▶ _Activity_
All lines of the entries with "images" in them must be listed.

[Records drawn from a dataset]
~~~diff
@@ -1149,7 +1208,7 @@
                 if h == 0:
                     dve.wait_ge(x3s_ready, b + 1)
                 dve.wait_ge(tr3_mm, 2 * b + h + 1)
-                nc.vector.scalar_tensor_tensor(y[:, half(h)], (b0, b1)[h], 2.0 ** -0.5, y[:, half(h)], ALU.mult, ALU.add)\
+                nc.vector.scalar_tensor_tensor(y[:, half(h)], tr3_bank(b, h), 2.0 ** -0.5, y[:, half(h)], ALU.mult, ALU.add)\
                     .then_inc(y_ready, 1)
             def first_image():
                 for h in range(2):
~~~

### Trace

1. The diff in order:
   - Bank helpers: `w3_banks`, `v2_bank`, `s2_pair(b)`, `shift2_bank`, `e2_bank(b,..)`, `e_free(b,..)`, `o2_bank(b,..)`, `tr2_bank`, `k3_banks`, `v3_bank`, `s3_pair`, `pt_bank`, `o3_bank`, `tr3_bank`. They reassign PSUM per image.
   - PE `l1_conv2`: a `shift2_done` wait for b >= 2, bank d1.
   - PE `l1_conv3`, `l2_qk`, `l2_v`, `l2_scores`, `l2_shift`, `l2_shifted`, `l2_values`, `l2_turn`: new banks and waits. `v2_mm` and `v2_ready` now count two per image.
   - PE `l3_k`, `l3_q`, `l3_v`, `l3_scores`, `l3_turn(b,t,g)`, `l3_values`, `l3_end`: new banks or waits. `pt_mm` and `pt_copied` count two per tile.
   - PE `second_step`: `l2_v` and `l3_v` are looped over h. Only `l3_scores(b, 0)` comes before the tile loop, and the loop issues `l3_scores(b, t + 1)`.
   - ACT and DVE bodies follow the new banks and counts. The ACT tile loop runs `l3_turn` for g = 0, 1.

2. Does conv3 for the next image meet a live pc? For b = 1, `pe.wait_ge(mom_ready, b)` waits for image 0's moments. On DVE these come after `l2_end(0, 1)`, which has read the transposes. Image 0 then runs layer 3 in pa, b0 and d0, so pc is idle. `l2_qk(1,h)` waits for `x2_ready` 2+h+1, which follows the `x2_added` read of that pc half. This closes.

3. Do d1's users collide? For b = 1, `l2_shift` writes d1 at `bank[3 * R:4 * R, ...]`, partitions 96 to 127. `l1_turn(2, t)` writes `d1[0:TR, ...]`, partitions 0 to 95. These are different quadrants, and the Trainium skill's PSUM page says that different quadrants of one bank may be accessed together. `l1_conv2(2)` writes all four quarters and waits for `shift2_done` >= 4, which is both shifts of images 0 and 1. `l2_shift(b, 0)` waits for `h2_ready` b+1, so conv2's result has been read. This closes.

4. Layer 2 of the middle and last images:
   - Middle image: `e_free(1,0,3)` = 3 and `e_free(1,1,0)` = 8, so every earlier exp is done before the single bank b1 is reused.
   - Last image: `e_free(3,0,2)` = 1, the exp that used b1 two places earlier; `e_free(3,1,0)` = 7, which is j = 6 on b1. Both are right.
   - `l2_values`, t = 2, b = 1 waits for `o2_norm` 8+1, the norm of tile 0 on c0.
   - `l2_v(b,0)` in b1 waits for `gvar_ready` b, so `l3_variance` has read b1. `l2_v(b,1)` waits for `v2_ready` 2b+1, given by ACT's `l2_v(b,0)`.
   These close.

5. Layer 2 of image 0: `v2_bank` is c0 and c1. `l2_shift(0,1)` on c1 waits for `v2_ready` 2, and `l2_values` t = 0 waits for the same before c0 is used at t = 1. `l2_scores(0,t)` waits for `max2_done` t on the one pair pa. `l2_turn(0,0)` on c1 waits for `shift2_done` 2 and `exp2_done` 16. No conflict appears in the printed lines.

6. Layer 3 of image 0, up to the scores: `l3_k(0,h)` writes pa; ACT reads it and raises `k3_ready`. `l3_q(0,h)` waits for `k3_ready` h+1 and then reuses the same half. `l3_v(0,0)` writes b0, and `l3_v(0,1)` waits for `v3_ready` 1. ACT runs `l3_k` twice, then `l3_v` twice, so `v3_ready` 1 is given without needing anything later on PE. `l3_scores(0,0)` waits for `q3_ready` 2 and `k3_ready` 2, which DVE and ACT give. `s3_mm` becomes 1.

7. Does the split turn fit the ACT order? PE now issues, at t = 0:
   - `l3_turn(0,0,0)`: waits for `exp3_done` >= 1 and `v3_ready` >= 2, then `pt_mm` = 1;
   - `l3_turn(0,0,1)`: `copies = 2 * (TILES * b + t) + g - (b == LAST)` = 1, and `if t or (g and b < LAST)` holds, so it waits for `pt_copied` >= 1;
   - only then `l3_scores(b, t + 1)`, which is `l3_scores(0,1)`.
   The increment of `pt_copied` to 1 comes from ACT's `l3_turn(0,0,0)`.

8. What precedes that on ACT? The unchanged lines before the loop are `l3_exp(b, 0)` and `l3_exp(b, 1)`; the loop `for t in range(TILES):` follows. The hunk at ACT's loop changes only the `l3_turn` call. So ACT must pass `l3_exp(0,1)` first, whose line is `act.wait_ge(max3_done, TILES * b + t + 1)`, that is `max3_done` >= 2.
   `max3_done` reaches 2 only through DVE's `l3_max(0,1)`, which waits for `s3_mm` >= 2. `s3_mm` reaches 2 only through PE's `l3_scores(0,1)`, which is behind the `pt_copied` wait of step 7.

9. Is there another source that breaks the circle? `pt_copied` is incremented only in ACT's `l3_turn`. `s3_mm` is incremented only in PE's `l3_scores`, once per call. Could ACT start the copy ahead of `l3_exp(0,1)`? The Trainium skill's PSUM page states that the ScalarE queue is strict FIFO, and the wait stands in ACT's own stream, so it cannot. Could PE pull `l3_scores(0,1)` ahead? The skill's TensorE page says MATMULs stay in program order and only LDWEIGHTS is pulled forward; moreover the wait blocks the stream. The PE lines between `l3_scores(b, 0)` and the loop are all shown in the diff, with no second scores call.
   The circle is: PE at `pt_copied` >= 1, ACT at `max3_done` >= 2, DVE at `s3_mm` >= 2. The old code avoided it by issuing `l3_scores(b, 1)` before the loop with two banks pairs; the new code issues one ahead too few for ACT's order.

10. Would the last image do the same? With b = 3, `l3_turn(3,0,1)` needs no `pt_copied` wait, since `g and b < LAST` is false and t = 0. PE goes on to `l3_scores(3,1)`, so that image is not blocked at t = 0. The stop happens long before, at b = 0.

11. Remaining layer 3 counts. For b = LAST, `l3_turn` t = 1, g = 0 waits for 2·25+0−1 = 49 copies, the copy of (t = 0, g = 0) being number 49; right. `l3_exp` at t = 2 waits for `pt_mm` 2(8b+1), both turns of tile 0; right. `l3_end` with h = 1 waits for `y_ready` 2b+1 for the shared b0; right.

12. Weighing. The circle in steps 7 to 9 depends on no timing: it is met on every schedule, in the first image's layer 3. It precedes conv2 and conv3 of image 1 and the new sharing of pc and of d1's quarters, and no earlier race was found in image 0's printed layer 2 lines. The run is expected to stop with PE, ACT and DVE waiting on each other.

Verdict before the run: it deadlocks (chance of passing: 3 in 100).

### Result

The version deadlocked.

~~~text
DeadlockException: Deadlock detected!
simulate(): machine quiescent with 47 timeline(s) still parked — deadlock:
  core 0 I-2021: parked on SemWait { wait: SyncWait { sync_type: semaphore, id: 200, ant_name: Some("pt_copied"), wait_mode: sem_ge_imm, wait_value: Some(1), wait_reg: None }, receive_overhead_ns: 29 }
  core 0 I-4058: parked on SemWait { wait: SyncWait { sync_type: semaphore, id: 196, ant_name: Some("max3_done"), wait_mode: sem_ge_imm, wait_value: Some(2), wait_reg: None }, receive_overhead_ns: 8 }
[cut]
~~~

▶ _Task output_
3. Do d1's users collide? For b = 1, `l2_shift` writes d1 at `bank[3 * R:4 * R, ...]`, partitions 96 to 127. `l1_turn(2, t)` writes `d1[0:TR, ...]`, partitions 0 to 95. These are different quadrants, and the Trainium skill's PSUM page says that different quadrants of one bank may be accessed together. `l1_conv2(2)` writes all four quarters and waits for `shift2_done` >= 4, which is both shifts of images 0 and 1. `l2_shift(b, 0)` waits for `h2_ready` b+1, so conv2's result has been read. This closes.
4. Layer 2 of the middle and last images:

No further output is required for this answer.